(Beginning of Task input)
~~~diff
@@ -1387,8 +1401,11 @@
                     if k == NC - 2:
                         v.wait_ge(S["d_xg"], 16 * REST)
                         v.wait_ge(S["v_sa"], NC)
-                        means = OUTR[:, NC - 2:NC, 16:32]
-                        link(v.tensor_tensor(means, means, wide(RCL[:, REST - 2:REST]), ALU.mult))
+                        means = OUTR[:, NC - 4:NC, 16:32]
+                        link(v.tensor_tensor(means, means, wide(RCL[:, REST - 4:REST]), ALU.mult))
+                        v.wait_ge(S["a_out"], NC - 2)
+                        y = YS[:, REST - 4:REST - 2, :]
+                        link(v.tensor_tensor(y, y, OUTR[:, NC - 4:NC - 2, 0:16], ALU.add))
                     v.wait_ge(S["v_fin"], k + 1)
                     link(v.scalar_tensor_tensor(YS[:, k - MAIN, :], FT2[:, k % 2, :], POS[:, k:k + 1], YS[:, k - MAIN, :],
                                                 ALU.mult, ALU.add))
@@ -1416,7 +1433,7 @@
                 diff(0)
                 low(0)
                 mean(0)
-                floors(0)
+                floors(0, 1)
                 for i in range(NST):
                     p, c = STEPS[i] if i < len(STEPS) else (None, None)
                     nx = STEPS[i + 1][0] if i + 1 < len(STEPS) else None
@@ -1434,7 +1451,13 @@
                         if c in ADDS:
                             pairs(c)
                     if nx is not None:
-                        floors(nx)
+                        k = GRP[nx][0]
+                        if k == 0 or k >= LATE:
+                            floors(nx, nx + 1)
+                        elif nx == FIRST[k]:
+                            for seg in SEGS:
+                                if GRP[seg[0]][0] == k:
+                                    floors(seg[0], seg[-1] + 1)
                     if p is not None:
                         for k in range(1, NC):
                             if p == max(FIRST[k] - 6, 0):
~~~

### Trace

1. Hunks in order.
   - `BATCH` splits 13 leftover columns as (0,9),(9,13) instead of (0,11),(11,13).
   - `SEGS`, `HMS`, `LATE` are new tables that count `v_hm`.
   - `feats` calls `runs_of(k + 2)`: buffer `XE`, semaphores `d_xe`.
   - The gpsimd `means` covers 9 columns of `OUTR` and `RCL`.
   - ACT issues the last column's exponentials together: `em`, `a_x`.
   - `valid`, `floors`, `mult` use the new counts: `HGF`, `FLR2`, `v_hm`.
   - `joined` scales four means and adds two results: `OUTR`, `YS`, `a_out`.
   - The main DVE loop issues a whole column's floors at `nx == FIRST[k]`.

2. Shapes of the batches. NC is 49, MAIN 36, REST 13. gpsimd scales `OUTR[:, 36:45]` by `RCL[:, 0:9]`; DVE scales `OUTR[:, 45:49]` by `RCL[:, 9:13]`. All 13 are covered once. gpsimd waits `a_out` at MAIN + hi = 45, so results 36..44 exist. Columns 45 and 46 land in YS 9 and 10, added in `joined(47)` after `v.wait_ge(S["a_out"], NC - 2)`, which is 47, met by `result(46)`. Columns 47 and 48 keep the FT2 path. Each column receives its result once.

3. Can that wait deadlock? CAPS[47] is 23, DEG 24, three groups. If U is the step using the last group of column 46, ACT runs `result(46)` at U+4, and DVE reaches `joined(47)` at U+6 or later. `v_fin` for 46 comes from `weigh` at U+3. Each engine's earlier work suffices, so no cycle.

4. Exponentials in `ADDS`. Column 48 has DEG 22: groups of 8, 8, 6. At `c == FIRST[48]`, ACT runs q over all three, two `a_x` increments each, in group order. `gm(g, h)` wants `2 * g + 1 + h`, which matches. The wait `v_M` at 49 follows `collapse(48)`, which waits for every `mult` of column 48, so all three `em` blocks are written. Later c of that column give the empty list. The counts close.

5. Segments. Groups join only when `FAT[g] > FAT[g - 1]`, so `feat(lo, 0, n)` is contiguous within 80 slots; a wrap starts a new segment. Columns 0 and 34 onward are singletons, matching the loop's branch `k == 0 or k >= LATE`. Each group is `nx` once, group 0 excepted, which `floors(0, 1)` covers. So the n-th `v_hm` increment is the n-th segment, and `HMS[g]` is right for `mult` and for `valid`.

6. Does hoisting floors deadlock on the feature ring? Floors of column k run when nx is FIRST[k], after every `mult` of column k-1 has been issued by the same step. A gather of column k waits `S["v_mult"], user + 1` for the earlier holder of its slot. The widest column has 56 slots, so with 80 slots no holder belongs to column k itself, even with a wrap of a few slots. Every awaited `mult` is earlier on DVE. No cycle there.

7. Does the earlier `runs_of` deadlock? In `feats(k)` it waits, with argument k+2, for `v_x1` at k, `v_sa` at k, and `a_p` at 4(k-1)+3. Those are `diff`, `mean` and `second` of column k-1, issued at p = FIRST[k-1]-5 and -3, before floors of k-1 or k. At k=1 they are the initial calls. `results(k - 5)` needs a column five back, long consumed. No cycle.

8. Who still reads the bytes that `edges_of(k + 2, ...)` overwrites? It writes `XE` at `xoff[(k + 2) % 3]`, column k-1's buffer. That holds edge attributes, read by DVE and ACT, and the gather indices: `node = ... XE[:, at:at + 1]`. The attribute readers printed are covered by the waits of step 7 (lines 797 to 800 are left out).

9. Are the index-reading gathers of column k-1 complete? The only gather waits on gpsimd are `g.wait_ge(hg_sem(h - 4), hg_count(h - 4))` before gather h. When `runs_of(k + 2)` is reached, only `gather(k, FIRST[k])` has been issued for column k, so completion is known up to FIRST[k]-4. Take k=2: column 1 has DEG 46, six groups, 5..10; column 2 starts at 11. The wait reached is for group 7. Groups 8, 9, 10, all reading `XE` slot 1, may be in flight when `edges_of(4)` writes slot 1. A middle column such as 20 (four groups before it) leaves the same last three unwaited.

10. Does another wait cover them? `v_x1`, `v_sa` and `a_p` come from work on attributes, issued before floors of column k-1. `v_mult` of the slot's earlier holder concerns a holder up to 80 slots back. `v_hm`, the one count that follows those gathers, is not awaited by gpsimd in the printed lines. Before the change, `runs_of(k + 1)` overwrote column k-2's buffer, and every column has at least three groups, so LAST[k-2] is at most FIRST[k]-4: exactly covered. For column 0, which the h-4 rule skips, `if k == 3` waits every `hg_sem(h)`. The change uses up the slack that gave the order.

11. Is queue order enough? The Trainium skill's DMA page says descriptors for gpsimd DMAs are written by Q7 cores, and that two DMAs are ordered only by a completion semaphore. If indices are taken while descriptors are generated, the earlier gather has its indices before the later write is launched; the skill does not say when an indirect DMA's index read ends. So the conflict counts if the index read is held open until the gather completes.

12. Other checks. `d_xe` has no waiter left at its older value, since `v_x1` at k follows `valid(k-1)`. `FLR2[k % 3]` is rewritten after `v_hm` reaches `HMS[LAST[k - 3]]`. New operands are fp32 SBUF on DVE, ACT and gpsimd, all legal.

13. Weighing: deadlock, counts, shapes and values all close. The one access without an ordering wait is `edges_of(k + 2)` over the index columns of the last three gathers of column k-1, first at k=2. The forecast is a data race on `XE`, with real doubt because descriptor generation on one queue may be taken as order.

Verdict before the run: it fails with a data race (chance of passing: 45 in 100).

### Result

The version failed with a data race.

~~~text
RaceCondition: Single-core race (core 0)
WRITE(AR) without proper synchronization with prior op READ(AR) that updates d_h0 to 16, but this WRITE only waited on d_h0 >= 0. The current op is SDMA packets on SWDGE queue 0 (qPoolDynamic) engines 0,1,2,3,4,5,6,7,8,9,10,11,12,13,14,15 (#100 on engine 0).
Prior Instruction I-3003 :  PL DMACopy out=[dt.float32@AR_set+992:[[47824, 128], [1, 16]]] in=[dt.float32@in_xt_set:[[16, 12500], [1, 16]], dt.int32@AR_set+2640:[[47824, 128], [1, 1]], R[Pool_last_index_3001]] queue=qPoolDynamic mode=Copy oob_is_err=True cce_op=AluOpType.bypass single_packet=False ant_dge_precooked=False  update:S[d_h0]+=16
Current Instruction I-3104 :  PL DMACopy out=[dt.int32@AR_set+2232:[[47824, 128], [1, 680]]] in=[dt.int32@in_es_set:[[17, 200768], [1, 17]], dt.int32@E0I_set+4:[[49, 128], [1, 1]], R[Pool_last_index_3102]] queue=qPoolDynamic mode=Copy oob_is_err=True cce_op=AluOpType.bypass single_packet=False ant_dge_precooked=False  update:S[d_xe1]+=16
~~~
(End of Task input)
Task item =
Copy out every line of the listing that includes the string "calls".

Final answer =
   - `feats` calls `runs_of(k + 2)`: buffer `XE`, semaphores `d_xe`.
7. Does the earlier `runs_of` deadlock? In `feats(k)` it waits, with argument k+2, for `v_x1` at k, `v_sa` at k, and `a_p` at 4(k-1)+3. Those are `diff`, `mean` and `second` of column k-1, issued at p = FIRST[k-1]-5 and -3, before floors of k-1 or k. At k=1 they are the initial calls. `results(k - 5)` needs a column five back, long consumed. No cycle.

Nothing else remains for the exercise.